Mito 8. Homens que amam ou fantasiam sobre sexo anal provavelmente são gays

Verdade: Pessoas de qualquer orientação sexual (gay, heterossexual, bissexual etc.) podem desfrutar das sensações do jogo anal ou de qualquer outro ato sexual, sem repensar sua identidade sexual. O comportamento sexual não afeta sua orientação.

É importante entender que comportamento e orientação não estão relacionados entre si. Como você se identifica (sua orientação sexual) é pessoal e fiel a você, assim como o que você sente ser bom para o seu corpo.

Mito 9. A pornografia causa disfunção erétil em homens jovens.

Verdade: Até o momento, não foi realizado um único estudo legítimo que confirmasse esse mito. A disfunção erétil pode ser de natureza fisiológica ou psicológica. Nos homens jovens, isso acontece com mais frequência pela segunda razão.
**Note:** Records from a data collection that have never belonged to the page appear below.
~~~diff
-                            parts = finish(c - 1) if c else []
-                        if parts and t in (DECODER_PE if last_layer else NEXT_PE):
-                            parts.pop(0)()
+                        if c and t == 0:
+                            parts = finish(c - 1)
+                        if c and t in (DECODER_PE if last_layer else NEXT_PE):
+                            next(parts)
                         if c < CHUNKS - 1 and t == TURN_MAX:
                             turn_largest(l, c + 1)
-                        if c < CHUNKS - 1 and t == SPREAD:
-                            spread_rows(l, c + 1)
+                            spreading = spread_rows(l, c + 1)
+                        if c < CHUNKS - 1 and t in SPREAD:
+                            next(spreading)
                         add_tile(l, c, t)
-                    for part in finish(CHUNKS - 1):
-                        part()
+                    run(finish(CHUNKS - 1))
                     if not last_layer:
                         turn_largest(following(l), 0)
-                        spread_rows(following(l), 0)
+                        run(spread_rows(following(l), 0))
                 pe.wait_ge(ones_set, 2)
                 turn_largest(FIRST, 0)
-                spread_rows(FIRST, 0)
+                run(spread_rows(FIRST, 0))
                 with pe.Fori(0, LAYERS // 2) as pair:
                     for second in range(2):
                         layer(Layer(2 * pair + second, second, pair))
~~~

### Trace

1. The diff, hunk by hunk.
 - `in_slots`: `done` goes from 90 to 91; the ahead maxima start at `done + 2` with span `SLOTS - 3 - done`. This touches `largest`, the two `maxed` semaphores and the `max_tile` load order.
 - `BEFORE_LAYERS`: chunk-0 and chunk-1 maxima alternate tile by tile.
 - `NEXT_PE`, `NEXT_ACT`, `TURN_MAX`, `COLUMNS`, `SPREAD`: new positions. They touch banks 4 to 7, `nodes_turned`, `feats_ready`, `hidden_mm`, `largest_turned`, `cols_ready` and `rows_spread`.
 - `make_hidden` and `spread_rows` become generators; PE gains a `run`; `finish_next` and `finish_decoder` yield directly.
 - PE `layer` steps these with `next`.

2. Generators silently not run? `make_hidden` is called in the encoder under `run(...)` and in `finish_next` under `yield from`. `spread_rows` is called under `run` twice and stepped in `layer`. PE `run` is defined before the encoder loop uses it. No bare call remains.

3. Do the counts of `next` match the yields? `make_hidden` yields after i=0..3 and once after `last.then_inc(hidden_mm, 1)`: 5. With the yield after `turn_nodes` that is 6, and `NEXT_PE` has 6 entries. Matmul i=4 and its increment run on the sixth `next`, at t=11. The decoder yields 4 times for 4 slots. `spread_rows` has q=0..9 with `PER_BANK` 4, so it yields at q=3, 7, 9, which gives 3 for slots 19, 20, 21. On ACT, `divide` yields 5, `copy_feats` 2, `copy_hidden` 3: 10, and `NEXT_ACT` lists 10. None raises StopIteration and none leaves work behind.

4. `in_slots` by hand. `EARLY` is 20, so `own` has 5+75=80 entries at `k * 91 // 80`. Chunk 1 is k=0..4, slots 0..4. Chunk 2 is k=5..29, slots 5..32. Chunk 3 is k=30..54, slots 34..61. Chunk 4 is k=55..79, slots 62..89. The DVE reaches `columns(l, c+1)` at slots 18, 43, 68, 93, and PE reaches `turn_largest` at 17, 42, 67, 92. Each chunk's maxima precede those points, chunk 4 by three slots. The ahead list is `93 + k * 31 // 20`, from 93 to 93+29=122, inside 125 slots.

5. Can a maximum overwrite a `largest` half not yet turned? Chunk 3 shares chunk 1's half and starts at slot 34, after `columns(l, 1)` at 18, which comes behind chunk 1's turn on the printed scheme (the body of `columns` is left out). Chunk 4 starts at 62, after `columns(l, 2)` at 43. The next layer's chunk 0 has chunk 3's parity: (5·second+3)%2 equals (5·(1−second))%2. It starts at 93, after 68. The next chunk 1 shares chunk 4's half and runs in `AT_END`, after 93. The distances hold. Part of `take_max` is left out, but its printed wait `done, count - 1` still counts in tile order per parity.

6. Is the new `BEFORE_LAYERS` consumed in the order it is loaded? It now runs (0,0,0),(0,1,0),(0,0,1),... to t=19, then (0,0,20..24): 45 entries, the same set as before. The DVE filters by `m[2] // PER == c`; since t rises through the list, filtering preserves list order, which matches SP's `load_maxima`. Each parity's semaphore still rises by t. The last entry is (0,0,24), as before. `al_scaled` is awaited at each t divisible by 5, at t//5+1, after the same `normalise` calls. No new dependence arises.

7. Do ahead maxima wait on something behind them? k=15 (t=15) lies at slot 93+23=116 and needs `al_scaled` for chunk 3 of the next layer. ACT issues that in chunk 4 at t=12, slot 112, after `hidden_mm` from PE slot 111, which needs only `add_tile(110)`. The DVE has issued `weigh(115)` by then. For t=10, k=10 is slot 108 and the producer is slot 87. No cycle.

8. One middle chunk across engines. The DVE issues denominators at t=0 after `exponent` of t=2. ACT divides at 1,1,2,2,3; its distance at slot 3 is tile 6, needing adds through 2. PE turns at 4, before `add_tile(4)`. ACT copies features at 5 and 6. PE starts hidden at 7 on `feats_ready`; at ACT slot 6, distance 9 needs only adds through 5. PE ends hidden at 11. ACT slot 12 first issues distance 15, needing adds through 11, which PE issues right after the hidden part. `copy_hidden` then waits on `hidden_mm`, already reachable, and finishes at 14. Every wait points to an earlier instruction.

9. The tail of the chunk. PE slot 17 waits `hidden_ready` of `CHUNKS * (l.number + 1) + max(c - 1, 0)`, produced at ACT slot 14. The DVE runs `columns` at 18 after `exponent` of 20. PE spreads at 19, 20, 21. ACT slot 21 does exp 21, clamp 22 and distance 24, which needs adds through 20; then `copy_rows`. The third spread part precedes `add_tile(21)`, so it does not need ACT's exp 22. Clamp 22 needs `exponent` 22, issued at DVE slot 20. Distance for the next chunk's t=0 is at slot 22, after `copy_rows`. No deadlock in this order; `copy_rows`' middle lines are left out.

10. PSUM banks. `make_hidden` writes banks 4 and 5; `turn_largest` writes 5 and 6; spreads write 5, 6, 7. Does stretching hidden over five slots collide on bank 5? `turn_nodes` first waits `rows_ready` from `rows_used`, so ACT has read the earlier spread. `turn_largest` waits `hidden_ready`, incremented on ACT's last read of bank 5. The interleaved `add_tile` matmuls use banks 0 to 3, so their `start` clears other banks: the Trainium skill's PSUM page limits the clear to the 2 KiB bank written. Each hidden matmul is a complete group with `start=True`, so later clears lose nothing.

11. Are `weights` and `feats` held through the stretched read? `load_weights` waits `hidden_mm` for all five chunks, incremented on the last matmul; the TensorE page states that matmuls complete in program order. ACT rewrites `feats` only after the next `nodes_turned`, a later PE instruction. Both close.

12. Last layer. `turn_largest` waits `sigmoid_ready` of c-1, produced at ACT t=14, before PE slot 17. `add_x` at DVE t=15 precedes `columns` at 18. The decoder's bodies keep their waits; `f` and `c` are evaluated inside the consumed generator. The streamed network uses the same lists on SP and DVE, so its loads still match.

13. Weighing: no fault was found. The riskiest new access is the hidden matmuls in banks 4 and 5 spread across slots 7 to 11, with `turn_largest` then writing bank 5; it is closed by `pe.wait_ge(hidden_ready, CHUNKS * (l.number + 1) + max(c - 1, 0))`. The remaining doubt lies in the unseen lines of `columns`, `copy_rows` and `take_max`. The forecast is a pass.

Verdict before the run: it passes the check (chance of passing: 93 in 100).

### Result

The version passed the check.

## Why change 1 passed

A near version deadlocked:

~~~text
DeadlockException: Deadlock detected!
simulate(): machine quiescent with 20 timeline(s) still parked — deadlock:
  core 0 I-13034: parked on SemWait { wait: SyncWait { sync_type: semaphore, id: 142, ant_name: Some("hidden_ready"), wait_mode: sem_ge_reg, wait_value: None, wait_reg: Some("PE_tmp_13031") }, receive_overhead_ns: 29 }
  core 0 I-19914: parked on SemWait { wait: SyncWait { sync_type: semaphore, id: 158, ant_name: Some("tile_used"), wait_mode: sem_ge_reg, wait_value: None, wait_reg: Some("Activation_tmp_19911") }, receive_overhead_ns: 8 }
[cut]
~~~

Na maioria das vezes, a disfunção erétil pode causar ansiedade. Por exemplo, falta de experiência, ansiedade sobre o primeiro contato sexual com alguém, falta de auto-estima sexual, memória traumática de um caso anterior de disfunção erétil, pressão de um parceiro, comparação entre si e artistas do pornô. Mas não é o próprio pornô que causa disfunção, e a ansiedade não corresponde a algo ou a alguém.

Mito 10. A paixão por sexo fora do padrão o torna anormal ou desviado sexualmente.

Verdade: o vício em várias “peculiaridades” não é mais um hobby de nicho, escondido longe de pontos de vista comuns. Espancar, encenar e escravidão são tipos comuns de peculiaridades, definidas como atividade sexual ou que desejam obter satisfação de uma maneira diferente. Mais e mais pessoas estão começando a perceber que sua vida sexual já inclui elementos “estranhos”.